Les coulisses d’un prix
• Presse écrite
Pour la promotion 2014, après la réception de quarante neuf candidatures en presse écrite, sept candidats, collaborateurs de la presse nationale comme régionale francophone, ont été sélectionnés et sont en ligue pour le titre : Marwan Chahine (Libération / Nouvel Observateur) pour ses sujets sur l’Égypte ; Isabelle Hachey (La Presse / La Presse+) pour ses articles sur l’esclavage des temps modernes ; Luc Mathieu (Libération) pour ses reportages en Afghanistan, en Syrie, en Égypte, etc. ; Léna Mauger (revue XXI) pour l’ensemble de ses reportages ; Jordan Pouille (Médiapart, Le Monde diplomatique, Le Figaro) pour ses reportages en Chine ; Philippe Pujol (La Marseillaise) pour son enquête Quartiers Shit ; Piotr Smolar (Le Monde) pour sa couverture de l’actualité en Ukraine.

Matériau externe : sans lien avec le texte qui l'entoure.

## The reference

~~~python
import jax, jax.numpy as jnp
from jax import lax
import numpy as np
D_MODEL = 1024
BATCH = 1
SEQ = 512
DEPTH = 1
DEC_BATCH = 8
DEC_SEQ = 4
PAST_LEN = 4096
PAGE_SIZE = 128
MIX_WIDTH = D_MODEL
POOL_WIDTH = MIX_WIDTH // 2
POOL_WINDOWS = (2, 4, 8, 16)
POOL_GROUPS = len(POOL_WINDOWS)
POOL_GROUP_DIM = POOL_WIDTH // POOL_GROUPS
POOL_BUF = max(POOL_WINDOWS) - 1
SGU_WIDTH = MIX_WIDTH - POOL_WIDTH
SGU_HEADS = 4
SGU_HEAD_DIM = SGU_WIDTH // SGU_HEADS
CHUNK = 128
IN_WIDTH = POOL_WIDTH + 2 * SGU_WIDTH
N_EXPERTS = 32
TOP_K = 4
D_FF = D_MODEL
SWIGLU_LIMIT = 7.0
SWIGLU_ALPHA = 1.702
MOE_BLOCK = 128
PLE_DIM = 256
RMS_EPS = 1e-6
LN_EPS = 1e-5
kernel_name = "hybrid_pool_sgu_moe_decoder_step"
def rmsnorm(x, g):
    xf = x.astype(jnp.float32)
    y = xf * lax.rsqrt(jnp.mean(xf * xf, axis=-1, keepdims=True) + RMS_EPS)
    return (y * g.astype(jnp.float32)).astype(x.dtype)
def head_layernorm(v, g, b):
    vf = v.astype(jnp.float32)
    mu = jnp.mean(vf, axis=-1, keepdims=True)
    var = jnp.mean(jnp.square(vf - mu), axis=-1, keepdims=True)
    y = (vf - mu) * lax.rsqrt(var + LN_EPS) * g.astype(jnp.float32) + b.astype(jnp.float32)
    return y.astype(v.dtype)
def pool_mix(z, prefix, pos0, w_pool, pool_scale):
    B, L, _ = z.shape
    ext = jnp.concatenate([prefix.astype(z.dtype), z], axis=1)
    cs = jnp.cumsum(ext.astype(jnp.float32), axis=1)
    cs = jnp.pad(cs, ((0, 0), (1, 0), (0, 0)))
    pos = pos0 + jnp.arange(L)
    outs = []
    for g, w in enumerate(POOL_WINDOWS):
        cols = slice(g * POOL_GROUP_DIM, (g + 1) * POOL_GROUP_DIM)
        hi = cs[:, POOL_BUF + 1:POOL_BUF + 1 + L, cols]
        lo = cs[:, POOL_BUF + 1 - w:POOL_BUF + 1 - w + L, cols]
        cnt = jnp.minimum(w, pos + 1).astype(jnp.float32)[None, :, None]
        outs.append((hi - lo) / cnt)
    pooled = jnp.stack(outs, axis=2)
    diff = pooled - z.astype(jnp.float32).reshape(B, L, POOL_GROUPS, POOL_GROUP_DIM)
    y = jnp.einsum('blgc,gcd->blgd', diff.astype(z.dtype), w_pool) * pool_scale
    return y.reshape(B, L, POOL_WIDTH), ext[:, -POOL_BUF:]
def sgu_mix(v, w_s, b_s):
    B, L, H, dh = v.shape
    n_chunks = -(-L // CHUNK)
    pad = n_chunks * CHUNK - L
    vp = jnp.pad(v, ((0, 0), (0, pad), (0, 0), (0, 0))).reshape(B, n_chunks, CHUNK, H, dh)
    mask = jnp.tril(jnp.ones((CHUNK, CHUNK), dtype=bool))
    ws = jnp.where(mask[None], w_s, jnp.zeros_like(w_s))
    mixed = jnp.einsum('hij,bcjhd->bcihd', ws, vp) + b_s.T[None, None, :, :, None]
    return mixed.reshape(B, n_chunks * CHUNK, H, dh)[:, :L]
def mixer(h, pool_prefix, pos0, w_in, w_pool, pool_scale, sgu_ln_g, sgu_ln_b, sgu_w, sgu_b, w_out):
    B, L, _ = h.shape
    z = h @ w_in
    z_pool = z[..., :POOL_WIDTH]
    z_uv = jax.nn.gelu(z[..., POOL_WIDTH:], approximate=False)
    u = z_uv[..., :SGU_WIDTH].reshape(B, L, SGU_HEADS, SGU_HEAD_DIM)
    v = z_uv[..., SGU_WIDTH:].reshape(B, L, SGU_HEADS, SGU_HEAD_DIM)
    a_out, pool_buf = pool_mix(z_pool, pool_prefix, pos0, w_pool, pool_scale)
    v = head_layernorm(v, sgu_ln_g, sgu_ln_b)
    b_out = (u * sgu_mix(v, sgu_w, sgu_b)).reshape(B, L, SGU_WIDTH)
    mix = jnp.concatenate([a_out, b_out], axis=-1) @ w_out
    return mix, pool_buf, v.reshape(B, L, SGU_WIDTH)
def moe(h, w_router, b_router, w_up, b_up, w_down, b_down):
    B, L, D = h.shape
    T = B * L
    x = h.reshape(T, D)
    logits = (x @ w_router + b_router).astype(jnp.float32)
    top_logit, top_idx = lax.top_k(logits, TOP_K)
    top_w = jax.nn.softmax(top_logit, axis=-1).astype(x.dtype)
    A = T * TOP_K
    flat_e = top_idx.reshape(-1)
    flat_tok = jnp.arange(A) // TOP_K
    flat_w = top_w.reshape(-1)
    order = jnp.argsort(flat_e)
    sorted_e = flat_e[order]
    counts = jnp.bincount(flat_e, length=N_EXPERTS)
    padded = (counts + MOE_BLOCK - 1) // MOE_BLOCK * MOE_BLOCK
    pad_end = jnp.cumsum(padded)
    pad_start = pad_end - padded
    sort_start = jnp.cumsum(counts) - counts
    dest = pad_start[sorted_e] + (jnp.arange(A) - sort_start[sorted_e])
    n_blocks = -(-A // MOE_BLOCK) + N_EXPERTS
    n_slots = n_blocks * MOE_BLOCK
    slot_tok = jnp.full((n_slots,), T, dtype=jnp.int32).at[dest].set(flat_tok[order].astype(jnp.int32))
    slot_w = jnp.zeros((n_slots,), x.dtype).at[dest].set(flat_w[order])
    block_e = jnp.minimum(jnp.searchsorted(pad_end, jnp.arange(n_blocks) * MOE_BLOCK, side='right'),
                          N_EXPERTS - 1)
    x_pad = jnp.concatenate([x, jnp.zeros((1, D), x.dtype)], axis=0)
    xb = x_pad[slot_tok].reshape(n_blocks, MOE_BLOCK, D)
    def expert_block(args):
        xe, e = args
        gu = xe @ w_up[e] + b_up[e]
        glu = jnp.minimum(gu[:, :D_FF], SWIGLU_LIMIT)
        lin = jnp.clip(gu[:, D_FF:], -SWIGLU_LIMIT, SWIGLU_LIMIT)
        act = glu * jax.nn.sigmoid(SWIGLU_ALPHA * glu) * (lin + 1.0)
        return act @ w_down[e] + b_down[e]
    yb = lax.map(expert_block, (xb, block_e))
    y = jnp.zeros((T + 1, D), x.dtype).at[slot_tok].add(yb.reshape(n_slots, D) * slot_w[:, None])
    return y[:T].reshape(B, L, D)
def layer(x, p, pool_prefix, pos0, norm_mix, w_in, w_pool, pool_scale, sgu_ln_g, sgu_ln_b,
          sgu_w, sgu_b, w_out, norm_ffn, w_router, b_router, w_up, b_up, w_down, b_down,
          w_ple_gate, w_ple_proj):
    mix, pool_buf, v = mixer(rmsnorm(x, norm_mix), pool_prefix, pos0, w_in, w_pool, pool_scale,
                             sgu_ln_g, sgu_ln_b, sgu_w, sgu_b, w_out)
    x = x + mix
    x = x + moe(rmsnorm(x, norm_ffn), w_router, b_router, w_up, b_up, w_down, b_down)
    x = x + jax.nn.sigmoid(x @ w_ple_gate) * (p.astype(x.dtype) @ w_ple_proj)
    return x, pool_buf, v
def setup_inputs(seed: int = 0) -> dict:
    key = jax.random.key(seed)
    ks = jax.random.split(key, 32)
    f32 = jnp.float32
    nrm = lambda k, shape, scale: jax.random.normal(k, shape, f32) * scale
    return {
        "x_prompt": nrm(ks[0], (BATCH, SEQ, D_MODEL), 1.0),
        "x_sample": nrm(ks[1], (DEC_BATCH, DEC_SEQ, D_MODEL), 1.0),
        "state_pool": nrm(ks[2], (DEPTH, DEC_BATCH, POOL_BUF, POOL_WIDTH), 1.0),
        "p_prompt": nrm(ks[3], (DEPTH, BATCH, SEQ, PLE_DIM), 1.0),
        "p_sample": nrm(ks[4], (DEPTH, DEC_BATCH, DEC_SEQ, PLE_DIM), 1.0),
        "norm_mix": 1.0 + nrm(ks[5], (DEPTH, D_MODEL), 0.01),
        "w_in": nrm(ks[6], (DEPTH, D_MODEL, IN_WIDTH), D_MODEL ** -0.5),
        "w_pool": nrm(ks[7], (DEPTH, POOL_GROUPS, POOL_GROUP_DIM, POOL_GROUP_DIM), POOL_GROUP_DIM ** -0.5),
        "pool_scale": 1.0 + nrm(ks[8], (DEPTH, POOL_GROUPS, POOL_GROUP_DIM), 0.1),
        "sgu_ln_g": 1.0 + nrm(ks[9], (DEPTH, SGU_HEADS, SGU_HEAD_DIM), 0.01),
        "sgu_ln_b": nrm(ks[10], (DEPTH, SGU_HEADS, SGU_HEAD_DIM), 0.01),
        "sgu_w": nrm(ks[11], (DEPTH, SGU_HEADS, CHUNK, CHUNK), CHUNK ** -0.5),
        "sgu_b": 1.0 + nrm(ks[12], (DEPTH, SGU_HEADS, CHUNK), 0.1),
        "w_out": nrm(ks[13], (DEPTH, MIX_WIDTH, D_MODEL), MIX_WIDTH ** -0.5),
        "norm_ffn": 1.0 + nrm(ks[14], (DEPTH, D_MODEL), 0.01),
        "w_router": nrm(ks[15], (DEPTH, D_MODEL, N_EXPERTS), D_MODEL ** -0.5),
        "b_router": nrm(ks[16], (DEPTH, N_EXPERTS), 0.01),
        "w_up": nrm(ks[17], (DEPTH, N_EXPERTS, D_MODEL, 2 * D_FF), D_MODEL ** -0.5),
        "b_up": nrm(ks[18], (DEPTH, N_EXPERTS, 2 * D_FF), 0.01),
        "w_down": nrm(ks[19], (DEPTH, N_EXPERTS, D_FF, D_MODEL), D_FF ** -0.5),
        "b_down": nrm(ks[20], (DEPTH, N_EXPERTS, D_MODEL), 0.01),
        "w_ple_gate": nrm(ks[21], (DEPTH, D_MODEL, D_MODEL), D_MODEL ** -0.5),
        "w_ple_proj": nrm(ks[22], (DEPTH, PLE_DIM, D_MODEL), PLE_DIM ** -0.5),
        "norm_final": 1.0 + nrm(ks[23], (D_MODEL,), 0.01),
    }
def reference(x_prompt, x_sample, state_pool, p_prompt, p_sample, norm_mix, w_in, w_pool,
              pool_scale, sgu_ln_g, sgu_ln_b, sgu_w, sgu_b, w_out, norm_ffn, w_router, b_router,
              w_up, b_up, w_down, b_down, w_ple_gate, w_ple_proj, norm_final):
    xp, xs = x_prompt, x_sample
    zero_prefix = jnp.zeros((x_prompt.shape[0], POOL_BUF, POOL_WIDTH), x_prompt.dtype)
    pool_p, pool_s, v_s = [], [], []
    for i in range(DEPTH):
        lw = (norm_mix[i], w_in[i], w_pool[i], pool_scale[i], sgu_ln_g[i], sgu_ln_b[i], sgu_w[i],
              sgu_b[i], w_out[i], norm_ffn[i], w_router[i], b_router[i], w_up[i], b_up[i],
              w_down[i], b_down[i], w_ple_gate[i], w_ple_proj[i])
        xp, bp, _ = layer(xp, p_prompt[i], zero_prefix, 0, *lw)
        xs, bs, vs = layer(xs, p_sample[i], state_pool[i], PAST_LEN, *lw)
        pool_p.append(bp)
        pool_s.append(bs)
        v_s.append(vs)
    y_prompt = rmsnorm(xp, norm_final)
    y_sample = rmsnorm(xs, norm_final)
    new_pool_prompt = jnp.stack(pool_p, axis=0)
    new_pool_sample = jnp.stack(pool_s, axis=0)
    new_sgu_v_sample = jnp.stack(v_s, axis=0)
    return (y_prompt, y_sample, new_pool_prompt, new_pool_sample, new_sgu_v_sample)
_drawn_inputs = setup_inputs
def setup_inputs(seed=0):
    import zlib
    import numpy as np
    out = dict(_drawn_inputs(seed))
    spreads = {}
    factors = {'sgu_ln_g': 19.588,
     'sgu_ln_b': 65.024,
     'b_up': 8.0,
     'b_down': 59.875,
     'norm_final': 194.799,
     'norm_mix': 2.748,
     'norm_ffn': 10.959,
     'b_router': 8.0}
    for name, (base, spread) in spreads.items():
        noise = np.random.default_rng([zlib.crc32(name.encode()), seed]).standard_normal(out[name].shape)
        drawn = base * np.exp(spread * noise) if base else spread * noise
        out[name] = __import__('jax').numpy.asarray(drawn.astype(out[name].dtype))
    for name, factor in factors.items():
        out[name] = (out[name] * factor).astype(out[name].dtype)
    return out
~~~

• Du côté de l’audiovisuel, six films coréalisés ont été sélectionnés
Monsieur et Madame Zhang, de Fanny Tondre et Olivier Jobard (prod What’s up, diff. Arte France) ; Larmes de guerre, de Jean-Sébastien Desbordes et Matthieu Martin (diff. France 2, 13 h15 le dimanche) ; Des Européens sur la route du djihad,de Nicolas Bertrand et Matthieu Renier (diff. France 2, Envoyé spécial) ; La Guerre de la polio, de Julien Fouchet et Sylvain Lepetit (prod. Babel presse, diff. France 2) ; La Centrafrique dans la tourmente, de Ilhame Taoufaki et Clément Alline (quatre reportages, diff. TV5 monde) et Guantanamo Limbo, de Marjolaine Grappe et Christophe Barreyre (prod. Babel Presse, diff. Arte)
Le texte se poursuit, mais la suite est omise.